##### Records for this exercise #####
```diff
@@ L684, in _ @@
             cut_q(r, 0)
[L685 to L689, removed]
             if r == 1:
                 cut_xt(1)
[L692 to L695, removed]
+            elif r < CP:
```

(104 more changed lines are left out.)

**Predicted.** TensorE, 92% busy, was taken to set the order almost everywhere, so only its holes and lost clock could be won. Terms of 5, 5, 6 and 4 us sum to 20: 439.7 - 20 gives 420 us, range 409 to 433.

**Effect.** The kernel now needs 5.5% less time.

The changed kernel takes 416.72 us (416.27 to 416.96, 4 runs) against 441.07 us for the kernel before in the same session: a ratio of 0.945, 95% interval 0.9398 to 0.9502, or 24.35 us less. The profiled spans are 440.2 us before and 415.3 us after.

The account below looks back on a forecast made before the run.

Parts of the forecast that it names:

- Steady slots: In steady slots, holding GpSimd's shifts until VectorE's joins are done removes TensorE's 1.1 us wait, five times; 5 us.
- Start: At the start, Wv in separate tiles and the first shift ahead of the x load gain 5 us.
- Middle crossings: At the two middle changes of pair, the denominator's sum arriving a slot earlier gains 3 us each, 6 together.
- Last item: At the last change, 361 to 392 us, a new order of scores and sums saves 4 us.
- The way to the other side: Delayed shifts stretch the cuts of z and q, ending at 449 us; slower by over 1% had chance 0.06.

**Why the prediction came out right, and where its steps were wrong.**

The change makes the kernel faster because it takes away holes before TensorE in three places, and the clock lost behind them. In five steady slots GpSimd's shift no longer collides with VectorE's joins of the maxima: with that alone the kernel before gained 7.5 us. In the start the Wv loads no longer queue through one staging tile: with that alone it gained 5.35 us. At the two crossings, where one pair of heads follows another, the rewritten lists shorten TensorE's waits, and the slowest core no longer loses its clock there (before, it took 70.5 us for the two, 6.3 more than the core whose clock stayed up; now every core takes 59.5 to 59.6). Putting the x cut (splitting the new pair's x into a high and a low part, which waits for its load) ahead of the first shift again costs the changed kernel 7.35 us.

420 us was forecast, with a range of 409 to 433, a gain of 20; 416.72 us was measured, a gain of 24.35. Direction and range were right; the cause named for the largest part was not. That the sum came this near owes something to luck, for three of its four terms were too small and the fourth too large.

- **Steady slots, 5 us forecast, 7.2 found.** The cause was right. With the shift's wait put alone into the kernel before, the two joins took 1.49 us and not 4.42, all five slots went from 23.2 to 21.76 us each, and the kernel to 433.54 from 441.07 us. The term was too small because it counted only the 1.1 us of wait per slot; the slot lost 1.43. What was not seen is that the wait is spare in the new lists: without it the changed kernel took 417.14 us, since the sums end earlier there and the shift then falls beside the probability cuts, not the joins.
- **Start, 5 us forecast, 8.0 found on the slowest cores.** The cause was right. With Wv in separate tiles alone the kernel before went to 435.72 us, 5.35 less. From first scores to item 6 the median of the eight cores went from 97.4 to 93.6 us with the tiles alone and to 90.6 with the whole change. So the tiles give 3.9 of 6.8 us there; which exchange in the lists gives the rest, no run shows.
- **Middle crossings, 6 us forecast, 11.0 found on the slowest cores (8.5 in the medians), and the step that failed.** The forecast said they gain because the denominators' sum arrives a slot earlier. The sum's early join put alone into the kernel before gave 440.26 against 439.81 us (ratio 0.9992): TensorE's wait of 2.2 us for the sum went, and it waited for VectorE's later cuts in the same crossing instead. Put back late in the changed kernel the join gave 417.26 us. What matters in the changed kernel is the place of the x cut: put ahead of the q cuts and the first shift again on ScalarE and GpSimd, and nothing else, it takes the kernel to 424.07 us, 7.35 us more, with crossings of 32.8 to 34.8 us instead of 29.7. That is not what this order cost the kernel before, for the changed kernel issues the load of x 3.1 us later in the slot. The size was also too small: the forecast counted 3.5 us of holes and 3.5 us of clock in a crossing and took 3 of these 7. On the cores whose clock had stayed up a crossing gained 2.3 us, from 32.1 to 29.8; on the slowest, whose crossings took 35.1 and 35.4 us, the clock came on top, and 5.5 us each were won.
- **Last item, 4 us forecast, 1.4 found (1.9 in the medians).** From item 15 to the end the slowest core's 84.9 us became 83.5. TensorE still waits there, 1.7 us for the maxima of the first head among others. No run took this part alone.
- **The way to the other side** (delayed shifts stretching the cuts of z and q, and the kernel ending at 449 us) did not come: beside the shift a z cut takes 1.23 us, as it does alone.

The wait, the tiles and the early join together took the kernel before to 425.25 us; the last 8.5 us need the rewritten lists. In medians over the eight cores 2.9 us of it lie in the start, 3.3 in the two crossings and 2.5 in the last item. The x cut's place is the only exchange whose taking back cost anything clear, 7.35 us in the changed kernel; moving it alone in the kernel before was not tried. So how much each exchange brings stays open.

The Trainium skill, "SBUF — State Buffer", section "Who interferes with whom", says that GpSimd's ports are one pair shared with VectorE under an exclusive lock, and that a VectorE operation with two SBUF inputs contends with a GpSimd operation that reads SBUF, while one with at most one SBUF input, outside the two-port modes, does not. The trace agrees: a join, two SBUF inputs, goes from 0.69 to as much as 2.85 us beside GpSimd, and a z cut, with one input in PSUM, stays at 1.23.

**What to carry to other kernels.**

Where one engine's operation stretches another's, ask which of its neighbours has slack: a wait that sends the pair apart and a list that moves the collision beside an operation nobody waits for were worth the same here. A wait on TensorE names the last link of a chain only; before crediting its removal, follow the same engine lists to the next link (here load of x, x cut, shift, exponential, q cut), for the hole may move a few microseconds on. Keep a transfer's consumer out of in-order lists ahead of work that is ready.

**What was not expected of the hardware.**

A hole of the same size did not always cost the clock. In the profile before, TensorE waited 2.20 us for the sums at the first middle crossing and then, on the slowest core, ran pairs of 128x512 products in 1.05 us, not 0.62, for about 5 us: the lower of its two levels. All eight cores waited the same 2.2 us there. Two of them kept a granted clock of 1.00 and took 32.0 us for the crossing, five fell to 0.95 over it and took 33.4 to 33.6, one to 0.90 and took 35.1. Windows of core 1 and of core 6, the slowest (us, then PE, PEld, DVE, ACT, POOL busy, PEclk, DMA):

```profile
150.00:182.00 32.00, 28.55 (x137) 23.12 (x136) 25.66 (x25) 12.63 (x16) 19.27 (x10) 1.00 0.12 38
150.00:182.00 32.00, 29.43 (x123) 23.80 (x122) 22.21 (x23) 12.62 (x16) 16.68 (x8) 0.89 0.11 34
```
#####
Problem requirements: Starting at the top of the data above, repeat every line exactly until the line containing "5.5% less time." has been given, then stop.

Written response:
```diff
@@ L684, in _ @@
             cut_q(r, 0)
[L685 to L689, removed]
             if r == 1:
                 cut_xt(1)
[L692 to L695, removed]
+            elif r < CP:
```

(104 more changed lines are left out.)

**Predicted.** TensorE, 92% busy, was taken to set the order almost everywhere, so only its holes and lost clock could be won. Terms of 5, 5, 6 and 4 us sum to 20: 439.7 - 20 gives 420 us, range 409 to 433.

**Effect.** The kernel now needs 5.5% less time.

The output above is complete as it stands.